Here’s another example. The teacher asks: “Who is the fortieth President of the United States?” and Barbara says, “There isn’t any, teacher.”

“Wrong!” says the teacher, “Ronald Reagan is the fortieth President of the United States.”

“Not at all,” says Barbara, “I have here a list of all the men who have served as President of the United States under the Constitution, from George Washington to Ronald Reagan, and there are only thirty-nine of them, so there is no fortieth President.”

“Ah,” says the teacher, “but Grover Cleveland served two nonconsecutive terms, one from 1885 to 1889, and the second from 1893 to 1897. He counts as both the twenty-second and twenty-fourth President. That is why Ronald Reagan is the thirty-ninth person to serve as President of the United States, and is, at the same time, the fortieth President of the United States.”

Isn’t that ridiculous? Why should a person be counted twice if his terms are nonconsecutive, and only once if he served two consecutive terms? Pure convention! Yet Barbara is marked wrong—just as wrong as if she had said that the fortieth President of the United States is Fidel Castro.

Therefore, when my friend the English Literature expert tells me that in every century scientists think they have worked out the Universe and are always wrong, what I want to know is how wrong are they? Are they always wrong to the same degree? Let’s take an example.

In the early days of civilization, the general feeling was that the Earth was flat.
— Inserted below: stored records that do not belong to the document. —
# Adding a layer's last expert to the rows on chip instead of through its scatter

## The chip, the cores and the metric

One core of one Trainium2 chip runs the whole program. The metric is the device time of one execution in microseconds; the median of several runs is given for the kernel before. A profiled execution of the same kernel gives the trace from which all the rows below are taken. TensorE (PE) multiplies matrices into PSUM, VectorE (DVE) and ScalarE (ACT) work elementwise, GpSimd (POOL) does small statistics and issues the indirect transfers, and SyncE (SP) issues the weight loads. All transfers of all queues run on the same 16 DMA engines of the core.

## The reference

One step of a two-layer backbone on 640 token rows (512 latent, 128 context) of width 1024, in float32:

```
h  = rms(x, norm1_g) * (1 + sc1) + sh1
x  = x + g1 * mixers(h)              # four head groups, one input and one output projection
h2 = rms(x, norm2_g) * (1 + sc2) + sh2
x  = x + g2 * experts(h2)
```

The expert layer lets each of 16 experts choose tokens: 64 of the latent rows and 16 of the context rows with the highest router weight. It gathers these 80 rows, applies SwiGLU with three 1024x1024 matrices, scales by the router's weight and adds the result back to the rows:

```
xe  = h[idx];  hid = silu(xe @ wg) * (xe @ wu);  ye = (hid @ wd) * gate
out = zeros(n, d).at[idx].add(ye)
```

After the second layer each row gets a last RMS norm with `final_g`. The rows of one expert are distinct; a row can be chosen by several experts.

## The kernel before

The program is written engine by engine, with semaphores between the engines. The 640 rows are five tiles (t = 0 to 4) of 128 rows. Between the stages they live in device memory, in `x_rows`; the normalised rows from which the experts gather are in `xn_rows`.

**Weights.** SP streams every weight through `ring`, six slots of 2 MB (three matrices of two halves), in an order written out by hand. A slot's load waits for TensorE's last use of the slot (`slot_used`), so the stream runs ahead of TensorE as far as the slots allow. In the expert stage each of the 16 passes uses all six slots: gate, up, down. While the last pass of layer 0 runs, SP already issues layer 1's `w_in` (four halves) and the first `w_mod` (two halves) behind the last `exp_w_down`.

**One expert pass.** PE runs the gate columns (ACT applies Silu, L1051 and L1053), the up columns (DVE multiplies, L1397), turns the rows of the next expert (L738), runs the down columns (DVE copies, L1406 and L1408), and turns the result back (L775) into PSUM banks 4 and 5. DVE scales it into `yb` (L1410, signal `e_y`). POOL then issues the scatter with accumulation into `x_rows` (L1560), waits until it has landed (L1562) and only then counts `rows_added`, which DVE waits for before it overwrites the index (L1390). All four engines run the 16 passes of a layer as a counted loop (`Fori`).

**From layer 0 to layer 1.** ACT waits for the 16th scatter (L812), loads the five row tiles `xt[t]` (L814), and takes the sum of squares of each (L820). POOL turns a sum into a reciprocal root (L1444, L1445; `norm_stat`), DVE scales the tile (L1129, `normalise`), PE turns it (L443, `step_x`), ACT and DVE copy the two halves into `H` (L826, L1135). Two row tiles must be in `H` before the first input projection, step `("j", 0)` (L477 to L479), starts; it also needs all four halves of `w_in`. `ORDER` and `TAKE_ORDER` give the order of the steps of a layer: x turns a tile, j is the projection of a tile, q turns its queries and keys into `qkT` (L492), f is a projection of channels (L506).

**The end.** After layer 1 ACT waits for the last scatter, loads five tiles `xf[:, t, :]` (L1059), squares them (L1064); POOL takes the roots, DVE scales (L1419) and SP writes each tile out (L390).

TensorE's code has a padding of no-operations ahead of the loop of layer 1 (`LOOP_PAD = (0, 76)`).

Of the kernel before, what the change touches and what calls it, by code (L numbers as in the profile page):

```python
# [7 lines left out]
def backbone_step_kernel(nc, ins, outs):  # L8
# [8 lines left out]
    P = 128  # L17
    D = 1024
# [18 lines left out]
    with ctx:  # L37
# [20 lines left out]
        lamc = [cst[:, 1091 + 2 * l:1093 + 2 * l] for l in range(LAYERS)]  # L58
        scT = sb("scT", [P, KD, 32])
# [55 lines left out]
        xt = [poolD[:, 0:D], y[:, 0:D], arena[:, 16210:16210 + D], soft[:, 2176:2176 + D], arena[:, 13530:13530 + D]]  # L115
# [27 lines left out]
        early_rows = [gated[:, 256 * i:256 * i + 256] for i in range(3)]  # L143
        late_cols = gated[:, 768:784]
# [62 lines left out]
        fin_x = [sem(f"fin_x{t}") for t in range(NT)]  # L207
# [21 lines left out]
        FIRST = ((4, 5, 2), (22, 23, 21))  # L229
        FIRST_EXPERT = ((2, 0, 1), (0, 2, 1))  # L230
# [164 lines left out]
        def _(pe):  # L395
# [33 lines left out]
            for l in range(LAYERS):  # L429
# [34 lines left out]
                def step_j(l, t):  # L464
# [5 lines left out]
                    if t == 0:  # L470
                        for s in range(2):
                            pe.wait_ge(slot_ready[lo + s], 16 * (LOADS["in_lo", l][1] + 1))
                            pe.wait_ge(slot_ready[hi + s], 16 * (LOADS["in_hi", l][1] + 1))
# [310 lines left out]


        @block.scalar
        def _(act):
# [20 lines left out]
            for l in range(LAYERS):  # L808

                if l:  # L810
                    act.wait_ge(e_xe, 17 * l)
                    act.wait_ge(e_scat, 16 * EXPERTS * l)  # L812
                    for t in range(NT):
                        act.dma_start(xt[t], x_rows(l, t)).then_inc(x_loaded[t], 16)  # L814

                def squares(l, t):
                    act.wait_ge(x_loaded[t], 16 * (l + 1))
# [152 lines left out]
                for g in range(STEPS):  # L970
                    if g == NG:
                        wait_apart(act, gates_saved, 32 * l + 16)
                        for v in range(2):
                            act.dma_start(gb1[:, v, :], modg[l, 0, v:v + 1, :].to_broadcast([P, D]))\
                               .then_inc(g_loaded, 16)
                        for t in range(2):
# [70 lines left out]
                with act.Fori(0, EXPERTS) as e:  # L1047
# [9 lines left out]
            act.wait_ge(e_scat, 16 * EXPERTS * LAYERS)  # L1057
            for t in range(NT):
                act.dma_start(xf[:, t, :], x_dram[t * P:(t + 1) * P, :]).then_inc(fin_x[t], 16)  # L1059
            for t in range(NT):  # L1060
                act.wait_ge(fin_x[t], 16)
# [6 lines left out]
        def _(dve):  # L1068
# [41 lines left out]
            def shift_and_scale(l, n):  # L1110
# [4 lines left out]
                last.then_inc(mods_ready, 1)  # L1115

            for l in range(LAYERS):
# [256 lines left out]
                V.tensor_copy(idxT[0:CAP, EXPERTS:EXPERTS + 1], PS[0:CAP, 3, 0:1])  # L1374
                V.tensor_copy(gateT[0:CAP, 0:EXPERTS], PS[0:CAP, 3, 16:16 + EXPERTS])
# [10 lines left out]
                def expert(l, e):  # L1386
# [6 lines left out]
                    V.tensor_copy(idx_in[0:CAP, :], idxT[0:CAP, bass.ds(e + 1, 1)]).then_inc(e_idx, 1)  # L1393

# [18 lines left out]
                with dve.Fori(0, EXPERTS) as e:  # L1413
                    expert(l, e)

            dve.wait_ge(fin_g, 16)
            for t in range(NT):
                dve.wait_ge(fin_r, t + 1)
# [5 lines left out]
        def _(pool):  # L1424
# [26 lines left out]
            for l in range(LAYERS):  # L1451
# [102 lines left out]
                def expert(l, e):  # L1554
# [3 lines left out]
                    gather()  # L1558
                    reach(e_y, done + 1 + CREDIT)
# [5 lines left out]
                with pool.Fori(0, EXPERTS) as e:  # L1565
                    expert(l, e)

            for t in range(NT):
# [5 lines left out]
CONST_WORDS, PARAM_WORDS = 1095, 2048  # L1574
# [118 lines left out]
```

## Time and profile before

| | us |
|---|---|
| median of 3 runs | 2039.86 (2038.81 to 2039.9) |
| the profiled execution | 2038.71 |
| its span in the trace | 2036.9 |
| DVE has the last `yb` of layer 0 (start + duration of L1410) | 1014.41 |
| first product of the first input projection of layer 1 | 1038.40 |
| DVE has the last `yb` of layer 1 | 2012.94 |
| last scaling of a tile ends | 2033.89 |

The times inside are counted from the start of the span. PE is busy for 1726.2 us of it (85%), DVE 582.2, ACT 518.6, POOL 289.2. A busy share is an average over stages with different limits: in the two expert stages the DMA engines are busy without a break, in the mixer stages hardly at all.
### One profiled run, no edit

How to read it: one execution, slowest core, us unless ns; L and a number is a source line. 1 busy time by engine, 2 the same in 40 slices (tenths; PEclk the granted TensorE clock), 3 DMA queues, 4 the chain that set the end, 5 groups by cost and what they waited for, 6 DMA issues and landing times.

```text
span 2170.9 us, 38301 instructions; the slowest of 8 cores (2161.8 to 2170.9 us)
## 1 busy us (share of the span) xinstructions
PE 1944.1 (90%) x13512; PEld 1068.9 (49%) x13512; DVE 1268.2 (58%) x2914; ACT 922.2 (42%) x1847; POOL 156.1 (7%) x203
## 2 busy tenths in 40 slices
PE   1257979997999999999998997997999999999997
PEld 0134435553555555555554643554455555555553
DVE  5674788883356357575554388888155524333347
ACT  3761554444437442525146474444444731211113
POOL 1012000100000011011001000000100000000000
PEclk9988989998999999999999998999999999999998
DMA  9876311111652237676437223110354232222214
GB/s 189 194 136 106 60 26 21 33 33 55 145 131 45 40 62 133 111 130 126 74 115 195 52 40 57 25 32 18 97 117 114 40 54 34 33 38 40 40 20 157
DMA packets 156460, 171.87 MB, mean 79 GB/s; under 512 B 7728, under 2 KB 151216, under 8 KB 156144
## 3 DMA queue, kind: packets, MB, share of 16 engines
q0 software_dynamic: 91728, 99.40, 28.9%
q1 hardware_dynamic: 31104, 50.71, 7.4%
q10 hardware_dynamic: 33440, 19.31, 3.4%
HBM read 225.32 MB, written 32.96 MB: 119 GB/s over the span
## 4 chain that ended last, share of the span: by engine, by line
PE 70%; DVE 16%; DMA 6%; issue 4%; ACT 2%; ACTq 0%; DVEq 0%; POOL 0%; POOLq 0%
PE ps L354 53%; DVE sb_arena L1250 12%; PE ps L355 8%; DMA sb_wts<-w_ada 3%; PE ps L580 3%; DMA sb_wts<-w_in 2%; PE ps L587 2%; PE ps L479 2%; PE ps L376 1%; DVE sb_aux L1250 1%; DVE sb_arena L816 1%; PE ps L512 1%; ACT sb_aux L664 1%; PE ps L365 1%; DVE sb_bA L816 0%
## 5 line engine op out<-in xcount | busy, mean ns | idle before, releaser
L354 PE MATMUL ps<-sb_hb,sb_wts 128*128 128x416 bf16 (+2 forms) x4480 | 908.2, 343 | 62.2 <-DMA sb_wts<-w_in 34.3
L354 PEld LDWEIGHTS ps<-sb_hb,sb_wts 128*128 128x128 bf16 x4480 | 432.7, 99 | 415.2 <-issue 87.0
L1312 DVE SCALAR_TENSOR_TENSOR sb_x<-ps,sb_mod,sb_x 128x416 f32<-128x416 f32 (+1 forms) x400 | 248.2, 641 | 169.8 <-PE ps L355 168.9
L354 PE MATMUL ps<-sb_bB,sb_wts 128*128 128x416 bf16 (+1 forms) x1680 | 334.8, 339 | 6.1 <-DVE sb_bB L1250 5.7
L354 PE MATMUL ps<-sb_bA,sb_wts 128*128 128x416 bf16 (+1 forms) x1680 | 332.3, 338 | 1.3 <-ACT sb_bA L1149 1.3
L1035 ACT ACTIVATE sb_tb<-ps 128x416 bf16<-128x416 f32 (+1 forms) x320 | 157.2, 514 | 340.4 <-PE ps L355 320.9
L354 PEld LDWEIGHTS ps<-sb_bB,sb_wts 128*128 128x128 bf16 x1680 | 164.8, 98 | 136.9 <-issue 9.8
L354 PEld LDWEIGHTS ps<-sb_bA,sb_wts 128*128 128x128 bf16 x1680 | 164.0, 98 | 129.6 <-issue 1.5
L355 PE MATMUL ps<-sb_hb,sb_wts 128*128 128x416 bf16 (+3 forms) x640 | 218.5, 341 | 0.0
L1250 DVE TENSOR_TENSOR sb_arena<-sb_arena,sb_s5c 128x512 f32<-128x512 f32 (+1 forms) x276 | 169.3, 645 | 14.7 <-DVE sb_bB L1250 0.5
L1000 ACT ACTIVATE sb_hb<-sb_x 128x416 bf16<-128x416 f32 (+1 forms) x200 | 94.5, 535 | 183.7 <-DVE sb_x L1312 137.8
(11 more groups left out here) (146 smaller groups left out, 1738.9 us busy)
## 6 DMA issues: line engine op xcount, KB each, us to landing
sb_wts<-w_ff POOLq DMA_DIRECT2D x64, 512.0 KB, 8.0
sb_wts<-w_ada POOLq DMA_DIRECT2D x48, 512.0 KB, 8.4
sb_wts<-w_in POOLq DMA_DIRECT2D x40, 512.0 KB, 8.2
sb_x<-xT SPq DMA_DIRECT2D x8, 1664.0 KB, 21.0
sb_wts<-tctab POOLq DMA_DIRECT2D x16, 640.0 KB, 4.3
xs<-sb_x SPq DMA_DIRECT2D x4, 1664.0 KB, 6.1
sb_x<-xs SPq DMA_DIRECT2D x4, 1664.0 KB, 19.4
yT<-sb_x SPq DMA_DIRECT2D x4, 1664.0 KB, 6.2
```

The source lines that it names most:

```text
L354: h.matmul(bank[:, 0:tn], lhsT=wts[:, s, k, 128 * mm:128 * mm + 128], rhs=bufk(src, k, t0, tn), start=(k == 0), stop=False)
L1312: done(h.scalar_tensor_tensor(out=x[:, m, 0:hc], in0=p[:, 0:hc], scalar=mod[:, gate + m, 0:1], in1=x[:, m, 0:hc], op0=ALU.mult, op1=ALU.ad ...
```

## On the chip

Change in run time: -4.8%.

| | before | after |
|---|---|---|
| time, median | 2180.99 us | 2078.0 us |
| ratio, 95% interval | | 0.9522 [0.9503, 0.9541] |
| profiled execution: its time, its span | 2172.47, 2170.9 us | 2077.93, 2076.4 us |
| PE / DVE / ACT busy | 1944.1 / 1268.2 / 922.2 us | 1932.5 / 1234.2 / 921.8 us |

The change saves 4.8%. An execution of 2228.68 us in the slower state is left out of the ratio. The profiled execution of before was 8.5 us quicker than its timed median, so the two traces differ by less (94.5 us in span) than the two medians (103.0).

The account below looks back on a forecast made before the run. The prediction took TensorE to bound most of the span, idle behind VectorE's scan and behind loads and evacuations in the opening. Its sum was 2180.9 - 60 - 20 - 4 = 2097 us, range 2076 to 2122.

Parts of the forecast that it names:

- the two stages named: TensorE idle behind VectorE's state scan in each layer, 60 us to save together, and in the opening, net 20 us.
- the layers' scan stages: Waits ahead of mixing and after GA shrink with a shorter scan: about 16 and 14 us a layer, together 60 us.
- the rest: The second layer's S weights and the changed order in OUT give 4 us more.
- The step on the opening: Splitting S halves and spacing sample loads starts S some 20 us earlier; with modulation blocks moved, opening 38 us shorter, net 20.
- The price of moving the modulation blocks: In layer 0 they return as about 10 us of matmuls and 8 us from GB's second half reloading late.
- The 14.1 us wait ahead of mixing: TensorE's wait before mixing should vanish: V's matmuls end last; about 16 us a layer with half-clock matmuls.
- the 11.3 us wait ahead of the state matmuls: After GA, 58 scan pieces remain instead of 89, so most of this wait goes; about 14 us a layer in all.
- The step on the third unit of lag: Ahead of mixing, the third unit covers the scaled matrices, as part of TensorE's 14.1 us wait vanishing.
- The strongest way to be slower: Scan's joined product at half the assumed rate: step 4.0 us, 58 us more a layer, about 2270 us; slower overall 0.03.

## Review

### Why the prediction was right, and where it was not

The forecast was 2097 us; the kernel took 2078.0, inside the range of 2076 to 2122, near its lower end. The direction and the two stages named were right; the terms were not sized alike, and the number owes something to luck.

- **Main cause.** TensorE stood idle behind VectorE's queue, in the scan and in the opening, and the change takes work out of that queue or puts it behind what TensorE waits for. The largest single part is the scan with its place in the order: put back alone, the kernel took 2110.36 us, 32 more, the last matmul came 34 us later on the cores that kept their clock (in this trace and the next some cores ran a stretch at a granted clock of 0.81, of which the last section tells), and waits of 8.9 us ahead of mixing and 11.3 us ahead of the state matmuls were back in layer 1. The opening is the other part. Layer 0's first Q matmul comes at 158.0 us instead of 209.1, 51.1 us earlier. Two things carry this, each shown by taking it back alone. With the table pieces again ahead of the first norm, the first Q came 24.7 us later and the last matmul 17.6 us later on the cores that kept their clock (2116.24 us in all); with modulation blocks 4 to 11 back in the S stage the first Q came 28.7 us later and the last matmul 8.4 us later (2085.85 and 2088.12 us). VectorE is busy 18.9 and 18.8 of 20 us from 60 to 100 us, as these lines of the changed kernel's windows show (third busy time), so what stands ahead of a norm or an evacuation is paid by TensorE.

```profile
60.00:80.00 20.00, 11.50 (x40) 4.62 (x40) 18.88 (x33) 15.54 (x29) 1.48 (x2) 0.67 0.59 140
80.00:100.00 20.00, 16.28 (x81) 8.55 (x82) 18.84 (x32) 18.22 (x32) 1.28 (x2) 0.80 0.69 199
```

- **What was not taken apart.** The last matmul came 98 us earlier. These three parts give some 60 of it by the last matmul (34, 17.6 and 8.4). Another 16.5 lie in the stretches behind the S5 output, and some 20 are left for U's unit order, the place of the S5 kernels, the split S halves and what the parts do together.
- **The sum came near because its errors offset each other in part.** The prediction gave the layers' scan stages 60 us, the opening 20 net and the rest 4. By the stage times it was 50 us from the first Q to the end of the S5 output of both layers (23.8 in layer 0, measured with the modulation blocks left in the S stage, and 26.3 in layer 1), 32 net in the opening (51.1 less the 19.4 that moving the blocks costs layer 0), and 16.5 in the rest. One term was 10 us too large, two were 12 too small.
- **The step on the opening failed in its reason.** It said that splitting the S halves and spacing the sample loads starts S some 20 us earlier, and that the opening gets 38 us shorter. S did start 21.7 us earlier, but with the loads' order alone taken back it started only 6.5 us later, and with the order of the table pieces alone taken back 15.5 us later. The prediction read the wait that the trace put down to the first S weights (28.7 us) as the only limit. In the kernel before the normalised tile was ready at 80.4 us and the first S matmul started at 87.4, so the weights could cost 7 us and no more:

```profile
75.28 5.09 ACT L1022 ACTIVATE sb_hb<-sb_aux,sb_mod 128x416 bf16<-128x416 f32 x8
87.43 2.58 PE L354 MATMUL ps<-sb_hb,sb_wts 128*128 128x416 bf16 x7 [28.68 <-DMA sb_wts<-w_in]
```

This was not because people were stupid, or because they were intent on believing silly things. They felt it was flat on the basis of sound evidence. It was not just a matter of “That’s how it looks,” because the Earth does not look flat. It looks chaotically bumpy, with hills, valleys, ravines, cliffs, and so on.

Of course, there are plains where, over limited areas, the Earth’s surface does look fairly flat. One of those plains is in the Tigris-Euphrates area where the first historical civilization (one with writing) developed, that of the Sumerians.

Perhaps it was the appearance of the plain that may have persuaded the clever Sumerians to accept the generalization that the Earth was flat; that if you somehow evened out all the elevations and depressions, you would be left with flatness. Contributing to the notion may have been the fact that stretches of water (ponds and lakes) looked pretty flat on quiet days.

Another way of looking at it is to ask what is the “curvature” of Earth’s surface. Over a considerable length, how much does the surface deviate (on the average) from perfect flatness. The flat-Earth theory would make it seem that the surface doesn’t deviate from flatness at all, that its curvature is 0 to the mile.

Nowadays, of course, we are taught that the flat-Earth theory is wrong; that it is all wrong, terribly wrong, absolutely. But it isn’t. The curvature of the Earth is nearly 0 per mile, so that although the flat-Earth theory is wrong, it happens to be nearly right. That’s why the theory lasted so long.

There were reasons, to be sure, to find the flat-Earth theory unsatisfactory and, about 350 B.C., the Greek philosopher Aristotle summarized them. First, certain stars disappeared beyond the Southern Hemisphere as one traveled north, and beyond the Northern Hemisphere as one traveled south. Second, the Earth’s shadow on the Moon during a lunar eclipse was always the arc of a circle. Third, here on Earth itself, ships disappeared beyond the horizon hull-first in whatever direction they were traveling.

All three observations could not be reasonably explained if the Earth’s surface were flat, but could be explained by assuming the Earth to be a sphere.

What’s more, Aristotle believed that all solid matter tended to move toward a common center, and if solid matter did this, it would end up as a sphere. A given volume of matter is, on the average, closer to a common center if it is a sphere than if it is any other shape whatever.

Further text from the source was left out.